━━━━━ Data for this exercise

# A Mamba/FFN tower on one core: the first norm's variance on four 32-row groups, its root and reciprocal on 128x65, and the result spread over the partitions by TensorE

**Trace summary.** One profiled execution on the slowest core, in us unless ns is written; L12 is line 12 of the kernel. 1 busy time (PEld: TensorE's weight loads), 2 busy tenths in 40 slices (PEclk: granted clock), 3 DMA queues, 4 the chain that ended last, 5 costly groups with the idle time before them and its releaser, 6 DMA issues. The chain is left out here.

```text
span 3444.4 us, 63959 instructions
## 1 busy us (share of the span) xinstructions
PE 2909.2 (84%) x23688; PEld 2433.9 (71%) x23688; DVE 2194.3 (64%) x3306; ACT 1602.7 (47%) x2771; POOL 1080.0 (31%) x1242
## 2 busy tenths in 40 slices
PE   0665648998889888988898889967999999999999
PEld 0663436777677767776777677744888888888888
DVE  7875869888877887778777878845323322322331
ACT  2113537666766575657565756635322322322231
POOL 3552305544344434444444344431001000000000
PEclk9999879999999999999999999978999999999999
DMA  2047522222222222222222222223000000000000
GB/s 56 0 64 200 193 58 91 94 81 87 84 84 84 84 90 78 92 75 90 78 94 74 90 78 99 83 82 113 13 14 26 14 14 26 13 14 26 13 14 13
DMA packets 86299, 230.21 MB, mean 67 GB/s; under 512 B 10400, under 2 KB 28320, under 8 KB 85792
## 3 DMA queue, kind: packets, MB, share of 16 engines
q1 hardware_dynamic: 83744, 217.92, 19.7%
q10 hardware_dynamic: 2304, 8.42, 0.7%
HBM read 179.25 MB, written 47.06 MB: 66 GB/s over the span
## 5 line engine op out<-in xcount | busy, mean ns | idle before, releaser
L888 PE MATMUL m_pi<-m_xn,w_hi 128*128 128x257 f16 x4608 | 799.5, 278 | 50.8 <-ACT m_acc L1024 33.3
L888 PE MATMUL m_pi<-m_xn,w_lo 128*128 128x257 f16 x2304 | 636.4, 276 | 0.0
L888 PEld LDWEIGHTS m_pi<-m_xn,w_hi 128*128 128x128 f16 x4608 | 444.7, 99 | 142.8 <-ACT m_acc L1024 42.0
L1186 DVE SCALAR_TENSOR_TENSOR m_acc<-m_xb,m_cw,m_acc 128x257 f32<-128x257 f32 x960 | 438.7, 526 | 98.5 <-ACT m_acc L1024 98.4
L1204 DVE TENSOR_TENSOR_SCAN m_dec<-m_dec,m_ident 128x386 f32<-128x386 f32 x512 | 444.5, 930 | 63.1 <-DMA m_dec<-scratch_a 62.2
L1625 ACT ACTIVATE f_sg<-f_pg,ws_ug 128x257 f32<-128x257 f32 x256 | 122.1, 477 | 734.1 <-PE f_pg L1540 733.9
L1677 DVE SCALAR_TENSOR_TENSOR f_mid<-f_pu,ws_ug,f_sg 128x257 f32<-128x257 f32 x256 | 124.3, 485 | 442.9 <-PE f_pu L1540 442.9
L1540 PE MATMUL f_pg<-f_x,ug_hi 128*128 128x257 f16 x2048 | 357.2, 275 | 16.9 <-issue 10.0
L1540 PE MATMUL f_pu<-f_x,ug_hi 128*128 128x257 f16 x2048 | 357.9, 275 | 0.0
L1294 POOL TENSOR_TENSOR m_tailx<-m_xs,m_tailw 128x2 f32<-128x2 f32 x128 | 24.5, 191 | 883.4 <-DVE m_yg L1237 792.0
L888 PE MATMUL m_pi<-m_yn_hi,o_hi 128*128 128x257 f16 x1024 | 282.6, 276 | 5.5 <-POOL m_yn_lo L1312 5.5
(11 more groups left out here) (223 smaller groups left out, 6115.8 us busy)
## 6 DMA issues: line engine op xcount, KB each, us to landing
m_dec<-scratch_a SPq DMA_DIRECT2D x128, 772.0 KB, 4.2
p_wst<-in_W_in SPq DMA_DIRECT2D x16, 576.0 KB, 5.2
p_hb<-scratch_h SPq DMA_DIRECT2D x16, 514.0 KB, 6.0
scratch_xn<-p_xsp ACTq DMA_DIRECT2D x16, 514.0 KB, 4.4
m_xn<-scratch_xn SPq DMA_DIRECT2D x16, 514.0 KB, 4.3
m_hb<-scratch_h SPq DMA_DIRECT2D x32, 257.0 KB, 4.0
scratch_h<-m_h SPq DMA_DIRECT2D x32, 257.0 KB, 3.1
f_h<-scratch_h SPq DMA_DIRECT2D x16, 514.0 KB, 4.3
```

━━━━━━━━━━

**Directions for this task:**
Set down the records above once more, exactly as they stand.

**Response area:**
# A Mamba/FFN tower on one core: the first norm's variance on four 32-row groups, its root and reciprocal on 128x65, and the result spread over the partitions by TensorE

**Trace summary.** One profiled execution on the slowest core, in us unless ns is written; L12 is line 12 of the kernel. 1 busy time (PEld: TensorE's weight loads), 2 busy tenths in 40 slices (PEclk: granted clock), 3 DMA queues, 4 the chain that ended last, 5 costly groups with the idle time before them and its releaser, 6 DMA issues. The chain is left out here.

```text
span 3444.4 us, 63959 instructions
## 1 busy us (share of the span) xinstructions
PE 2909.2 (84%) x23688; PEld 2433.9 (71%) x23688; DVE 2194.3 (64%) x3306; ACT 1602.7 (47%) x2771; POOL 1080.0 (31%) x1242
## 2 busy tenths in 40 slices
PE   0665648998889888988898889967999999999999
PEld 0663436777677767776777677744888888888888
DVE  7875869888877887778777878845323322322331
ACT  2113537666766575657565756635322322322231
POOL 3552305544344434444444344431001000000000
PEclk9999879999999999999999999978999999999999
DMA  2047522222222222222222222223000000000000
GB/s 56 0 64 200 193 58 91 94 81 87 84 84 84 84 90 78 92 75 90 78 94 74 90 78 99 83 82 113 13 14 26 14 14 26 13 14 26 13 14 13
DMA packets 86299, 230.21 MB, mean 67 GB/s; under 512 B 10400, under 2 KB 28320, under 8 KB 85792
## 3 DMA queue, kind: packets, MB, share of 16 engines
q1 hardware_dynamic: 83744, 217.92, 19.7%
q10 hardware_dynamic: 2304, 8.42, 0.7%
HBM read 179.25 MB, written 47.06 MB: 66 GB/s over the span
## 5 line engine op out<-in xcount | busy, mean ns | idle before, releaser
L888 PE MATMUL m_pi<-m_xn,w_hi 128*128 128x257 f16 x4608 | 799.5, 278 | 50.8 <-ACT m_acc L1024 33.3
L888 PE MATMUL m_pi<-m_xn,w_lo 128*128 128x257 f16 x2304 | 636.4, 276 | 0.0
L888 PEld LDWEIGHTS m_pi<-m_xn,w_hi 128*128 128x128 f16 x4608 | 444.7, 99 | 142.8 <-ACT m_acc L1024 42.0
L1186 DVE SCALAR_TENSOR_TENSOR m_acc<-m_xb,m_cw,m_acc 128x257 f32<-128x257 f32 x960 | 438.7, 526 | 98.5 <-ACT m_acc L1024 98.4
L1204 DVE TENSOR_TENSOR_SCAN m_dec<-m_dec,m_ident 128x386 f32<-128x386 f32 x512 | 444.5, 930 | 63.1 <-DMA m_dec<-scratch_a 62.2
L1625 ACT ACTIVATE f_sg<-f_pg,ws_ug 128x257 f32<-128x257 f32 x256 | 122.1, 477 | 734.1 <-PE f_pg L1540 733.9
L1677 DVE SCALAR_TENSOR_TENSOR f_mid<-f_pu,ws_ug,f_sg 128x257 f32<-128x257 f32 x256 | 124.3, 485 | 442.9 <-PE f_pu L1540 442.9
L1540 PE MATMUL f_pg<-f_x,ug_hi 128*128 128x257 f16 x2048 | 357.2, 275 | 16.9 <-issue 10.0
L1540 PE MATMUL f_pu<-f_x,ug_hi 128*128 128x257 f16 x2048 | 357.9, 275 | 0.0
L1294 POOL TENSOR_TENSOR m_tailx<-m_xs,m_tailw 128x2 f32<-128x2 f32 x128 | 24.5, 191 | 883.4 <-DVE m_yg L1237 792.0
L888 PE MATMUL m_pi<-m_yn_hi,o_hi 128*128 128x257 f16 x1024 | 282.6, 276 | 5.5 <-POOL m_yn_lo L1312 5.5
(11 more groups left out here) (223 smaller groups left out, 6115.8 us busy)
## 6 DMA issues: line engine op xcount, KB each, us to landing
m_dec<-scratch_a SPq DMA_DIRECT2D x128, 772.0 KB, 4.2
p_wst<-in_W_in SPq DMA_DIRECT2D x16, 576.0 KB, 5.2
p_hb<-scratch_h SPq DMA_DIRECT2D x16, 514.0 KB, 6.0
scratch_xn<-p_xsp ACTq DMA_DIRECT2D x16, 514.0 KB, 4.4
m_xn<-scratch_xn SPq DMA_DIRECT2D x16, 514.0 KB, 4.3
m_hb<-scratch_h SPq DMA_DIRECT2D x32, 257.0 KB, 4.0
scratch_h<-m_h SPq DMA_DIRECT2D x32, 257.0 KB, 3.1
f_h<-scratch_h SPq DMA_DIRECT2D x16, 514.0 KB, 4.3
```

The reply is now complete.